Seeeduino XIAOはArduino環境でソフト開発ができるため標準搭載のライブラリを使用することで各種センサーの動作確認ができます。ソフト開発に対して苦手意識があり敷居が高く感じていた方でも簡単に動作確認ができるため趣味や業務で簡単なアプリを作りたい場合にお勧めの開発環境です。

私が動作確認しているライブラリなどのプログラムを動作させてみたり改造したりと有効利用していただき少しでも興味を持っていただけたのなら幸いです。

ソフト開発と標準ライブラリの使い方

Seeduino XIAOはSeeeduinoシリーズにおいて最も最小なモジュールです。ARMマイコンでありATSAMD21G18A-MUを搭載しています。500円玉適度の小サイズですがArduinoと互換性があり使い勝手のよいモジュールです。

Seeeduino Xiaoをはじめよう – Seeedウィキ(日本語版) (seeedstudio.com)

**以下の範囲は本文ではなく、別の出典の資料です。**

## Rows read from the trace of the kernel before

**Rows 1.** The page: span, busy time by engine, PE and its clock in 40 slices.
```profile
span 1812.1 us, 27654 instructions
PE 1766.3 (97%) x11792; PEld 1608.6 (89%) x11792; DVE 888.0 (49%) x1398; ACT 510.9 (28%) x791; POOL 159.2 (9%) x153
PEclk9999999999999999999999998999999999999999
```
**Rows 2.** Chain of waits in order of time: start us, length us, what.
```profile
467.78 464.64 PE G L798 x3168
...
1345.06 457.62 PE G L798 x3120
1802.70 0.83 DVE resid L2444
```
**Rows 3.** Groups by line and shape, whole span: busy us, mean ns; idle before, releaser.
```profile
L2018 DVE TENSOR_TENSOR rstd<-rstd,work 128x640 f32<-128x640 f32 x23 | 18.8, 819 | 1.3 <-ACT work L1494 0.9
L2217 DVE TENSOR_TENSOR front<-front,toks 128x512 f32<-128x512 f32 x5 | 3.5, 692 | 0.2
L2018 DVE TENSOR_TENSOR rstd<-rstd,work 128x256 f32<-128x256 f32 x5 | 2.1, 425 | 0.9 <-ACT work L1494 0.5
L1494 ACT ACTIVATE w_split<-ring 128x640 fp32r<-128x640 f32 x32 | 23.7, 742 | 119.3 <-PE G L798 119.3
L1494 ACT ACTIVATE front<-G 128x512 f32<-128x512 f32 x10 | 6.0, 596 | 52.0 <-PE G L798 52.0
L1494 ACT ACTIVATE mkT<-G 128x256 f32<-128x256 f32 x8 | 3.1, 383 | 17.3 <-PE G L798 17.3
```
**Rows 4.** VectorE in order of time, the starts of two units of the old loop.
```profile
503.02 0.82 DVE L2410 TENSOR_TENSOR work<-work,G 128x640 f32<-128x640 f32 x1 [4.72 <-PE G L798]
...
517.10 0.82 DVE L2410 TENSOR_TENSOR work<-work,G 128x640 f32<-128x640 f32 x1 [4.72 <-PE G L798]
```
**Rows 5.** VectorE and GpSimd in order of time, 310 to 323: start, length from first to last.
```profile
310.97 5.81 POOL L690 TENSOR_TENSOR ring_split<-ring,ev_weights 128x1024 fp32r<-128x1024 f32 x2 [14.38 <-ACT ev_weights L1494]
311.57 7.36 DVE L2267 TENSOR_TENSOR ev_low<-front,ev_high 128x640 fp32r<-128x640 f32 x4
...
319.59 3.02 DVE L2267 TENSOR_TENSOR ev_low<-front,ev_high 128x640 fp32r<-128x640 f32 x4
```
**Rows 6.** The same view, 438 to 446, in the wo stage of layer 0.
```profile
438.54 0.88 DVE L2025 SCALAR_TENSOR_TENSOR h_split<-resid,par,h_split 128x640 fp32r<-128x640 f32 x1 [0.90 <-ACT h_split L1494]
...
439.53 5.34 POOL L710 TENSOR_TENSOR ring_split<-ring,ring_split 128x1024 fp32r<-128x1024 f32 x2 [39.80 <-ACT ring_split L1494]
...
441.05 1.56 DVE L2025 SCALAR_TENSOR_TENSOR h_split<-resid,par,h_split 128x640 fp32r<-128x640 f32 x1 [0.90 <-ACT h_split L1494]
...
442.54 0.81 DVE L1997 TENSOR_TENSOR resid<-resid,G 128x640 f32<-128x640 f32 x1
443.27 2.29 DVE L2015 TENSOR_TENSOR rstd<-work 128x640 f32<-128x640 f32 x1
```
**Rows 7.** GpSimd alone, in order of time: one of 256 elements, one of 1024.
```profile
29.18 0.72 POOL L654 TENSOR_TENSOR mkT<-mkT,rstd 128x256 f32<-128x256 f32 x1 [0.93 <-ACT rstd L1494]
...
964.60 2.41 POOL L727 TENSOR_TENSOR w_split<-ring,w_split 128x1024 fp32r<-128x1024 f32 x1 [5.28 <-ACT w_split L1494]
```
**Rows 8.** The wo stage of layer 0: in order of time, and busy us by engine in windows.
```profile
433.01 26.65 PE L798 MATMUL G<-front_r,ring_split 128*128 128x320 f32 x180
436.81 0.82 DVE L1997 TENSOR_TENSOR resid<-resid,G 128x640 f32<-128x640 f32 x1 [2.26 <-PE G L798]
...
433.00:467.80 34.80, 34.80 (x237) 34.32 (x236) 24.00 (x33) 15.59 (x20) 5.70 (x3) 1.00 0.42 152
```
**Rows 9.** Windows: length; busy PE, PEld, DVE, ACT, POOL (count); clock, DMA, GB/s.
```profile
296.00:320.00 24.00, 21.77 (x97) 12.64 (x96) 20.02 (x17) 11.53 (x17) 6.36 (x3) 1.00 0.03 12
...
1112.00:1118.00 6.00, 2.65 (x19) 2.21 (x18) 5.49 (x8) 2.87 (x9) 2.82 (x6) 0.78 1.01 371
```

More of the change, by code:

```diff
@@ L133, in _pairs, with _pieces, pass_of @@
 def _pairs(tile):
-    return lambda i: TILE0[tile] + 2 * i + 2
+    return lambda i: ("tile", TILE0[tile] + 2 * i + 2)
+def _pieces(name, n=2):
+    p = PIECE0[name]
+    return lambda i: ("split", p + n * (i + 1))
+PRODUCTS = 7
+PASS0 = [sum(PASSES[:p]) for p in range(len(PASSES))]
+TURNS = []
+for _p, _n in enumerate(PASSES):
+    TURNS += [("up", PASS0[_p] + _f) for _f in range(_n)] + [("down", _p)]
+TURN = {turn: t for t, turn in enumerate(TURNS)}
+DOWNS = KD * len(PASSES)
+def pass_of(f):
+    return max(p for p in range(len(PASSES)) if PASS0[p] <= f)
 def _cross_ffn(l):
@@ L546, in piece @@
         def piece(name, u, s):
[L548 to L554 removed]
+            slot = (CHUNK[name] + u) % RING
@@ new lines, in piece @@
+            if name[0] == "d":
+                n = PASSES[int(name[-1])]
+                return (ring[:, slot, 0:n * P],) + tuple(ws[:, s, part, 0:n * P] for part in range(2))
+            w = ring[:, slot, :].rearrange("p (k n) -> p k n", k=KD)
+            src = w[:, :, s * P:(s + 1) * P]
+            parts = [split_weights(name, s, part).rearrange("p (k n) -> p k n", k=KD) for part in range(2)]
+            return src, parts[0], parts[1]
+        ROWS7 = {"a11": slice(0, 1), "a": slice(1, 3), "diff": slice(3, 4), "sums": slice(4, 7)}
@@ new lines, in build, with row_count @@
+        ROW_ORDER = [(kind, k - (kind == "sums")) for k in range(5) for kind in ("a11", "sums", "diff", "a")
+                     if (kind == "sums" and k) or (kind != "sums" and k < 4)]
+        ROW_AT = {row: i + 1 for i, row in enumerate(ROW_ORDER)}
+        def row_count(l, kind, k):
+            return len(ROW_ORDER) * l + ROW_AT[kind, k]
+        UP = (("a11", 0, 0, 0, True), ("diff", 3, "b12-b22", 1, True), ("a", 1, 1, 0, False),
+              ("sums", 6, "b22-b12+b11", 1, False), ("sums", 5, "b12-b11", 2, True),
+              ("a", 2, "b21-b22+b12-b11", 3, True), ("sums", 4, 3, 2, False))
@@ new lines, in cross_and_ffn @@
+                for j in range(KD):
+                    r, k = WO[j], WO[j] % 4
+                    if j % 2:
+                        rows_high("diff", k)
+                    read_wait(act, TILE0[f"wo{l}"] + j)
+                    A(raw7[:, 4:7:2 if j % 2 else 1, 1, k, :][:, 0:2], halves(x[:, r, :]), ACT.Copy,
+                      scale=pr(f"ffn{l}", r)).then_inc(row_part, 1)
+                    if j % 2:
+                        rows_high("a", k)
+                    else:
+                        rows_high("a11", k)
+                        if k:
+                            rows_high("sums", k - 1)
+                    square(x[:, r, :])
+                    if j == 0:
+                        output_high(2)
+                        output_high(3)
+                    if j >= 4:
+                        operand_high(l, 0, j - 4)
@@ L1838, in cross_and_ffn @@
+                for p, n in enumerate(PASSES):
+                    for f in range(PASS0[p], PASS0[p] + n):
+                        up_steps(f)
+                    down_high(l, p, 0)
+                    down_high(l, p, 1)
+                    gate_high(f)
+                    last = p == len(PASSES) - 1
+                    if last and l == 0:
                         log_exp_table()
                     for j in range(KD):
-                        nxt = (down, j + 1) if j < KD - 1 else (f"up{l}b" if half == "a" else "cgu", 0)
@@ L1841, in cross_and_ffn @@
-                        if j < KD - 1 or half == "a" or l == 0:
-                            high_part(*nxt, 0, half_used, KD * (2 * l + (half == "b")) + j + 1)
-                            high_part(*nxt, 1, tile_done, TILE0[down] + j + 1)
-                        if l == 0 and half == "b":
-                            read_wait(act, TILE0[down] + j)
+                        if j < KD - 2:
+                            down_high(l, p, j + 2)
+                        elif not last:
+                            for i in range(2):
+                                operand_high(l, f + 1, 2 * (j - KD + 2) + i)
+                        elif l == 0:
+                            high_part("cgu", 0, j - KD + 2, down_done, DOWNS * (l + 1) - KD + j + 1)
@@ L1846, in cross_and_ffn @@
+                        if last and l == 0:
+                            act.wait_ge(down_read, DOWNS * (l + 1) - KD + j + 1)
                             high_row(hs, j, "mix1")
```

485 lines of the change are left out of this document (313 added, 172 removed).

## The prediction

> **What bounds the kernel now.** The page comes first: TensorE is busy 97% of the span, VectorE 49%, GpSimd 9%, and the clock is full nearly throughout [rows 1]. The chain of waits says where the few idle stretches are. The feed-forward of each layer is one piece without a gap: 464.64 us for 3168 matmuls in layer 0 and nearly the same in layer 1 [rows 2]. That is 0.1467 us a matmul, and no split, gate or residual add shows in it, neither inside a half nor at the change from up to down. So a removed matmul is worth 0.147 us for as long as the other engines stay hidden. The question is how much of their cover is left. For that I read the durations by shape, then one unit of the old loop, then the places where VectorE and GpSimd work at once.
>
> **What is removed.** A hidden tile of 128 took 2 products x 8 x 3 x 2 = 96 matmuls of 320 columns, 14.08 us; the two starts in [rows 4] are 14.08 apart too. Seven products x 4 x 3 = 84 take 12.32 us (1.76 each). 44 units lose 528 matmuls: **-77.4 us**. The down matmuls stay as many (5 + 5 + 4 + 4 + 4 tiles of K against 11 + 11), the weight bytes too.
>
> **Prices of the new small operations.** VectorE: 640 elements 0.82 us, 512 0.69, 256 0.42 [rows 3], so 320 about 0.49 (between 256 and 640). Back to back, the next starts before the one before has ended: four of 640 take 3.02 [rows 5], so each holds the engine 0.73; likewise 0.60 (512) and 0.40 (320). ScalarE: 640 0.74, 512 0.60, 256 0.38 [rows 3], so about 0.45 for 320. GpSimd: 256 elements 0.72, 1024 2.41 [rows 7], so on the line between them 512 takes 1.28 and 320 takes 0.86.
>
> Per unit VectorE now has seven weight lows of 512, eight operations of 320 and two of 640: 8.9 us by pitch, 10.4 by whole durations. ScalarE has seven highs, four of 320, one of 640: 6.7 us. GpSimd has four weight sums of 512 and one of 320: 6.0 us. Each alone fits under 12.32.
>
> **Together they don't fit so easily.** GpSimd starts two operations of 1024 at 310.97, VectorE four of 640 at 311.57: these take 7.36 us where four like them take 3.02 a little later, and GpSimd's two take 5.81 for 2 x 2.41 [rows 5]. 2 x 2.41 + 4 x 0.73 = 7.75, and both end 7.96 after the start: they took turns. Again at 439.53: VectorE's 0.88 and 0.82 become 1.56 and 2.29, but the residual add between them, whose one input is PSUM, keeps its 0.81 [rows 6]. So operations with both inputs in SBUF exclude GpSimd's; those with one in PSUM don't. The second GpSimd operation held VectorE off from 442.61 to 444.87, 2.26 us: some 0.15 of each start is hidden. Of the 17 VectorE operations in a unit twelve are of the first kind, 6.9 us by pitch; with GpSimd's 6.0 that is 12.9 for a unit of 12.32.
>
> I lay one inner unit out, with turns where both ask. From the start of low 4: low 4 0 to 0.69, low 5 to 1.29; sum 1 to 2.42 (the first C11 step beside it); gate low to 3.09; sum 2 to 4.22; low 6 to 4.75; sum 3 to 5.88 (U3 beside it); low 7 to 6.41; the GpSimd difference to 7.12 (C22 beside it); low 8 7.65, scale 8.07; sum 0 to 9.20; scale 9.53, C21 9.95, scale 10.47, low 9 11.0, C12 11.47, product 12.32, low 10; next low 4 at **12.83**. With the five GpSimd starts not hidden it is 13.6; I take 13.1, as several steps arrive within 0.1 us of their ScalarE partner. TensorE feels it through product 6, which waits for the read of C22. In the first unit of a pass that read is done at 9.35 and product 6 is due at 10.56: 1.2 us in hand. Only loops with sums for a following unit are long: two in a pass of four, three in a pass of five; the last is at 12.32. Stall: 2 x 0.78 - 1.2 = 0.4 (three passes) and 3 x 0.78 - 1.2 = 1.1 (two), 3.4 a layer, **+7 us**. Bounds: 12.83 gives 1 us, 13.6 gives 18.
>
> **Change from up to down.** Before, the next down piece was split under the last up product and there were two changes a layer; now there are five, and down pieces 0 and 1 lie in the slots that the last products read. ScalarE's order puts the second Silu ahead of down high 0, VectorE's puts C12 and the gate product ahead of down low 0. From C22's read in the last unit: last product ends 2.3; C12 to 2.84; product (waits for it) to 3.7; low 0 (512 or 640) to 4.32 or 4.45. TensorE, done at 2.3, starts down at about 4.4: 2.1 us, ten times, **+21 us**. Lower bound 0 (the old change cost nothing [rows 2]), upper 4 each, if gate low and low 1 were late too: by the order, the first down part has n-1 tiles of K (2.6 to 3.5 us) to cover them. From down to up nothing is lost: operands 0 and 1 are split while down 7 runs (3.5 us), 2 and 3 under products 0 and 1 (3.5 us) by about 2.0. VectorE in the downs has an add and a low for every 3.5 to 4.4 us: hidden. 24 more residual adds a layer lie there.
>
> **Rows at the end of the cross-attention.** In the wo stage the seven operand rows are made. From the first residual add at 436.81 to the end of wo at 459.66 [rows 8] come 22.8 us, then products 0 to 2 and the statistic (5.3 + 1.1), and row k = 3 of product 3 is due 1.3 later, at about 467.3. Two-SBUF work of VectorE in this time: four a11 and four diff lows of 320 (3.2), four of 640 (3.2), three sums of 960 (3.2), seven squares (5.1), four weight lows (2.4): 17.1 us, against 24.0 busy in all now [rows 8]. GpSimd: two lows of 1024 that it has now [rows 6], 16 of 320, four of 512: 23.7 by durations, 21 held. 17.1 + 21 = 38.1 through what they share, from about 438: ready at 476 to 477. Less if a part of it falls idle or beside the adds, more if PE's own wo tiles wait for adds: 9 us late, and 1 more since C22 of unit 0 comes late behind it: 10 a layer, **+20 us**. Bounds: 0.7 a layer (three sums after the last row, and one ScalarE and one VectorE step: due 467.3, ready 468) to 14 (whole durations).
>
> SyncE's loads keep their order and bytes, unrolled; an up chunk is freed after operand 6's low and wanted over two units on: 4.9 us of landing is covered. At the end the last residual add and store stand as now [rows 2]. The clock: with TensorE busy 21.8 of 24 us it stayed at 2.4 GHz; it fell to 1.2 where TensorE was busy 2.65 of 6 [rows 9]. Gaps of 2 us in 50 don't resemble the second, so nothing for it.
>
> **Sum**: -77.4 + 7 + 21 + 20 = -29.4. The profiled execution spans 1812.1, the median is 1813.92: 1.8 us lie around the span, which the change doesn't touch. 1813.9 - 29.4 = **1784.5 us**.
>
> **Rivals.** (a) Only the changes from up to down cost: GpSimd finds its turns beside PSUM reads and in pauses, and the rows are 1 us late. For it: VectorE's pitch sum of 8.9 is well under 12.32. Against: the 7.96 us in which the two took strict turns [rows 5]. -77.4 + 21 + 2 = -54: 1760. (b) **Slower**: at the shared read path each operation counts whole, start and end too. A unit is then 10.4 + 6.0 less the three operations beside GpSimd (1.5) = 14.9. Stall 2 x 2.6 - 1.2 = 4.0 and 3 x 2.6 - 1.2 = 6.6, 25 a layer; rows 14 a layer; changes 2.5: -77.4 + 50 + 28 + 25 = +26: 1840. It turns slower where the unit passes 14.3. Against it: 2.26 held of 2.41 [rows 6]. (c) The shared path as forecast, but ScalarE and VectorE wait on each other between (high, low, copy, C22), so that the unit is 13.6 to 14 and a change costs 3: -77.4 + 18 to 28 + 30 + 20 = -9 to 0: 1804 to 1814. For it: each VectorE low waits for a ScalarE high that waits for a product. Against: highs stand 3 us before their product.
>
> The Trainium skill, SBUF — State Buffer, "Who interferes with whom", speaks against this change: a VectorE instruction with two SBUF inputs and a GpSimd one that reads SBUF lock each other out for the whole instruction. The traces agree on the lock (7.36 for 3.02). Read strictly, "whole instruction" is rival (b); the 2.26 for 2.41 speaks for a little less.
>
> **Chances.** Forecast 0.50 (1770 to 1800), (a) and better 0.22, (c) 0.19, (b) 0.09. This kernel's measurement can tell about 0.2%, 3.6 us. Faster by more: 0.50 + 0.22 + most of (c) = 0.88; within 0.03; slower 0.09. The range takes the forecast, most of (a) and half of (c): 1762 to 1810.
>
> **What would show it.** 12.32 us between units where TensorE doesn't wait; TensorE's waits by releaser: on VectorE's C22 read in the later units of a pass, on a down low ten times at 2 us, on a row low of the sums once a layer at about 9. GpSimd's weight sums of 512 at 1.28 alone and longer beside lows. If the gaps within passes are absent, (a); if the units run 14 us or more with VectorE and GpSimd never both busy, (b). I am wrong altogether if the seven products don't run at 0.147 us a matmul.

SeeedウィキではSeeeduino XIAOについてハードウェアやソフトウェアの情報やピン配置などの情報が記載されています。Arduinoと互換性があるためArduino IDEを使ったソフト開発や標準ライブラリを使用することができます。

Seeeduinoの開発環境を作る

Arduinoの開発環境であるArduino IDEのダウンロードからインストールまでの手順をまとめていきます。対象OSはWindows10です。Seeeduino XIAOの開発環境をArduino IDEに追加する手順と動作確認を行った方法についてまとめています。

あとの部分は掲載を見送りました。